[Information provided Boundary: Start]

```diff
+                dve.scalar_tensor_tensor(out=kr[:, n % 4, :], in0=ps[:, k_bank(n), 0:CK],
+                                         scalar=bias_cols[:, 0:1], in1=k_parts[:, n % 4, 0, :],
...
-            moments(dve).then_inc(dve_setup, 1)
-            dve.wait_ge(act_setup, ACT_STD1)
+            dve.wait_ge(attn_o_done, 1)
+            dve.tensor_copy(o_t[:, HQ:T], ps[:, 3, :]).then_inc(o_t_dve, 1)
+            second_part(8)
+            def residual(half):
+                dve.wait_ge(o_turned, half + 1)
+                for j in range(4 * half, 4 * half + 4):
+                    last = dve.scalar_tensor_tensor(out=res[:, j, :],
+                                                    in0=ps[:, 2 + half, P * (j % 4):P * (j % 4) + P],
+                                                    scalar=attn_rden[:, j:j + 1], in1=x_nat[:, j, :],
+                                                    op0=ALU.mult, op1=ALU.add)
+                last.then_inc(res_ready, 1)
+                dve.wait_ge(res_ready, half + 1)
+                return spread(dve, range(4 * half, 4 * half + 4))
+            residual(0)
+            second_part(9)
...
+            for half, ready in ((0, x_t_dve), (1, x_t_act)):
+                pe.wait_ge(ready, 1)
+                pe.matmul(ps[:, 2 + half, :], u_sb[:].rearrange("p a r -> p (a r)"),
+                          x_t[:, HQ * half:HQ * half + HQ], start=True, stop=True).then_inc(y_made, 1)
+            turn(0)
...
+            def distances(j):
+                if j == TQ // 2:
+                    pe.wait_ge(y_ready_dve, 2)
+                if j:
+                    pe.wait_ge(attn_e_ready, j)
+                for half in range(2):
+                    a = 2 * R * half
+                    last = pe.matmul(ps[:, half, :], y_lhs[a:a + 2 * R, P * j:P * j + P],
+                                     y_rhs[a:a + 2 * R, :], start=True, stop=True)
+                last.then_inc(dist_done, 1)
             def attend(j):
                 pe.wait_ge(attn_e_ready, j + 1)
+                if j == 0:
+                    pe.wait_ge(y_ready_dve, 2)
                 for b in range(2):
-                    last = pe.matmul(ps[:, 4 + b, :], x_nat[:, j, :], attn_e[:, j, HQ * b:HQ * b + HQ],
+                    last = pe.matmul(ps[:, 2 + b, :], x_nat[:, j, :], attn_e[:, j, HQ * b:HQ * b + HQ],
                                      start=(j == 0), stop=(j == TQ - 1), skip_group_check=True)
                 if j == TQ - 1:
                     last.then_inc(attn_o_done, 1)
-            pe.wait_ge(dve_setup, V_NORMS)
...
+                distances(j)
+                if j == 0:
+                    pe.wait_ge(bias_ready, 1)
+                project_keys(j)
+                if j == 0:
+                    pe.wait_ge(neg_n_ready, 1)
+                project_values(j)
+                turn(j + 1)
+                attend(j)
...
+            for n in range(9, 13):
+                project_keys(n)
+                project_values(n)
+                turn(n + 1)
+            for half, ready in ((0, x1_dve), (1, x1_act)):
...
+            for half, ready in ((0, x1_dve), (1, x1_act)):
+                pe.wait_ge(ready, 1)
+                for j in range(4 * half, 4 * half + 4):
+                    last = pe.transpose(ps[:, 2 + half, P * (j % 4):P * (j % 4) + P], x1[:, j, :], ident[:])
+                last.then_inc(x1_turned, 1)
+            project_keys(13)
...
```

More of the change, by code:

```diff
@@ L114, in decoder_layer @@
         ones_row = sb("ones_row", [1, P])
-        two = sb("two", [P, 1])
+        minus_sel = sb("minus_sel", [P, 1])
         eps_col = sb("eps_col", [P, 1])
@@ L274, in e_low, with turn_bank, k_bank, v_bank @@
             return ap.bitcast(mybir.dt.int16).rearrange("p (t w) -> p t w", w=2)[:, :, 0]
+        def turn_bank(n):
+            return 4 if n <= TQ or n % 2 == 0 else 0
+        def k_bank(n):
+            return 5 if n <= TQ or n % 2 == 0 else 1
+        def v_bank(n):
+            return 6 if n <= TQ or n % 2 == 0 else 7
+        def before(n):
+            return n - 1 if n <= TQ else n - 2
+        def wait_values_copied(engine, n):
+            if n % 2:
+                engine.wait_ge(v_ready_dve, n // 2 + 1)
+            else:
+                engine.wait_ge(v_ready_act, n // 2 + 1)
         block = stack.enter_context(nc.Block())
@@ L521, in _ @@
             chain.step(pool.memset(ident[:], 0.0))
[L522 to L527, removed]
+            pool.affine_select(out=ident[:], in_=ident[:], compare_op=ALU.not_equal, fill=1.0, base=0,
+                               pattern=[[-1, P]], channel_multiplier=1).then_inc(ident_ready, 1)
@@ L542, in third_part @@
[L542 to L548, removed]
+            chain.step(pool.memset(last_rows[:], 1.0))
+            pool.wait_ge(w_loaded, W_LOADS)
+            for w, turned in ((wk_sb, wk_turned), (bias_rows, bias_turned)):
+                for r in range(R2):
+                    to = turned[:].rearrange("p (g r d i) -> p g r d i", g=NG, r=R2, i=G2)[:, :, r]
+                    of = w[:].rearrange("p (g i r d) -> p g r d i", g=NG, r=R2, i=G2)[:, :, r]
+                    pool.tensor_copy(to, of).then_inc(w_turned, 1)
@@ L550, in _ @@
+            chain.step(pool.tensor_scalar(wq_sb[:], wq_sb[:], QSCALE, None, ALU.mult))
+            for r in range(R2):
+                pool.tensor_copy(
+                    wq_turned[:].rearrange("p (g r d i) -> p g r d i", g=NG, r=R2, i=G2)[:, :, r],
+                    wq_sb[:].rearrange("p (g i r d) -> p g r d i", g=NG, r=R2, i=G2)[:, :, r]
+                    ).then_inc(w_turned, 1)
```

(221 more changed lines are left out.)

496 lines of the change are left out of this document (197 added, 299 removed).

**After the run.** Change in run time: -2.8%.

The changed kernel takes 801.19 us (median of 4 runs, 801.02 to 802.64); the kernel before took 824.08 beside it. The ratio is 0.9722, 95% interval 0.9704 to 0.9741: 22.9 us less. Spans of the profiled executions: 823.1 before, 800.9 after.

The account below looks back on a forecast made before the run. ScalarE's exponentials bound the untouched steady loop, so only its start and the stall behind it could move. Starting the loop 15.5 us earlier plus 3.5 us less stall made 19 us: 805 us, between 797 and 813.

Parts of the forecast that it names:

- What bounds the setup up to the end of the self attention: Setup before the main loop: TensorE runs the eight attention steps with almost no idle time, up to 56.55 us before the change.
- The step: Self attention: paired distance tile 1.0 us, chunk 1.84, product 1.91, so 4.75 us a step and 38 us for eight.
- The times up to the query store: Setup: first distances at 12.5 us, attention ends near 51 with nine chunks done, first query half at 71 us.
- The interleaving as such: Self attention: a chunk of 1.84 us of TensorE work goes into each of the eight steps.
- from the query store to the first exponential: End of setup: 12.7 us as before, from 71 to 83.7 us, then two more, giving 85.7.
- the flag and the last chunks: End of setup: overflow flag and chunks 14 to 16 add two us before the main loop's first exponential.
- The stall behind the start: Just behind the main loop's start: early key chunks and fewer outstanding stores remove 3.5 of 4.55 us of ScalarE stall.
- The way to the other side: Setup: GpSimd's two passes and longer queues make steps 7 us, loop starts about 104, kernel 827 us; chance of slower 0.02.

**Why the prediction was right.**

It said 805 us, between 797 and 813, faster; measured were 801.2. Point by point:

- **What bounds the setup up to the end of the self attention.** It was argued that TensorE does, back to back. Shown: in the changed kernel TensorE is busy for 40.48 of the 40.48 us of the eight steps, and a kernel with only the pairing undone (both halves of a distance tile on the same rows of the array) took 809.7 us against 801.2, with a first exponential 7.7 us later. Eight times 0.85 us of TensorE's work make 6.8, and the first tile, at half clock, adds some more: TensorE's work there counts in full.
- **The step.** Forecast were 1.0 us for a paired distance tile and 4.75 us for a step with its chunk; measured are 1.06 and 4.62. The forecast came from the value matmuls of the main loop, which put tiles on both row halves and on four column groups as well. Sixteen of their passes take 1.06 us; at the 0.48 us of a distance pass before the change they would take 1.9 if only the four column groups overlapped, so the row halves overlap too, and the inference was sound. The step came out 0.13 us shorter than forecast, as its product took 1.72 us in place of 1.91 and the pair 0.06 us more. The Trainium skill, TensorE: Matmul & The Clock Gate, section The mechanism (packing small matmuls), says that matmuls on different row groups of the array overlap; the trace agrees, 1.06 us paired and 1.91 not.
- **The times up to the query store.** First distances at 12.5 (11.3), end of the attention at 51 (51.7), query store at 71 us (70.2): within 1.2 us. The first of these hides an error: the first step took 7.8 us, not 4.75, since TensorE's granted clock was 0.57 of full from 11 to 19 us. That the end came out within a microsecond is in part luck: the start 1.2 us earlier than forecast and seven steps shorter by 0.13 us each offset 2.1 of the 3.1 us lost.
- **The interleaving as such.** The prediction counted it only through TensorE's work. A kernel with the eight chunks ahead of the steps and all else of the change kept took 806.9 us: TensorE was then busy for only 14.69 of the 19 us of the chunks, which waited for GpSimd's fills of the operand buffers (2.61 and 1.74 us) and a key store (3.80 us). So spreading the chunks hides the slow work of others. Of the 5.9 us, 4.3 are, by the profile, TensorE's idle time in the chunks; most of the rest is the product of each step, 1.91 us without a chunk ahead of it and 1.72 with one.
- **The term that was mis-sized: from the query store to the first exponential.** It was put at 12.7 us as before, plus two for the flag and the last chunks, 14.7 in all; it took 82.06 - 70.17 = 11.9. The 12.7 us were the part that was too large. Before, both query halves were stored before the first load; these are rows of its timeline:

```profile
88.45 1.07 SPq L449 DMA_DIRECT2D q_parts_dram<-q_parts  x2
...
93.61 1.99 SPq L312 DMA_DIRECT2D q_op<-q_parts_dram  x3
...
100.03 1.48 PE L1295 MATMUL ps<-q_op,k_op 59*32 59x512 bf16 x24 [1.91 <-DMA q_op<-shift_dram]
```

[Information provided Boundary: End]

Problem to solve:
Search the entries above for the string "ScalarE". Copy each line in which it appears.

Completed task:
The account below looks back on a forecast made before the run. ScalarE's exponentials bound the untouched steady loop, so only its start and the stall behind it could move. Starting the loop 15.5 us earlier plus 3.5 us less stall made 19 us: 805 us, between 797 and 813.
- The stall behind the start: Just behind the main loop's start: early key chunks and fewer outstanding stores remove 3.5 of 4.55 us of ScalarE stall.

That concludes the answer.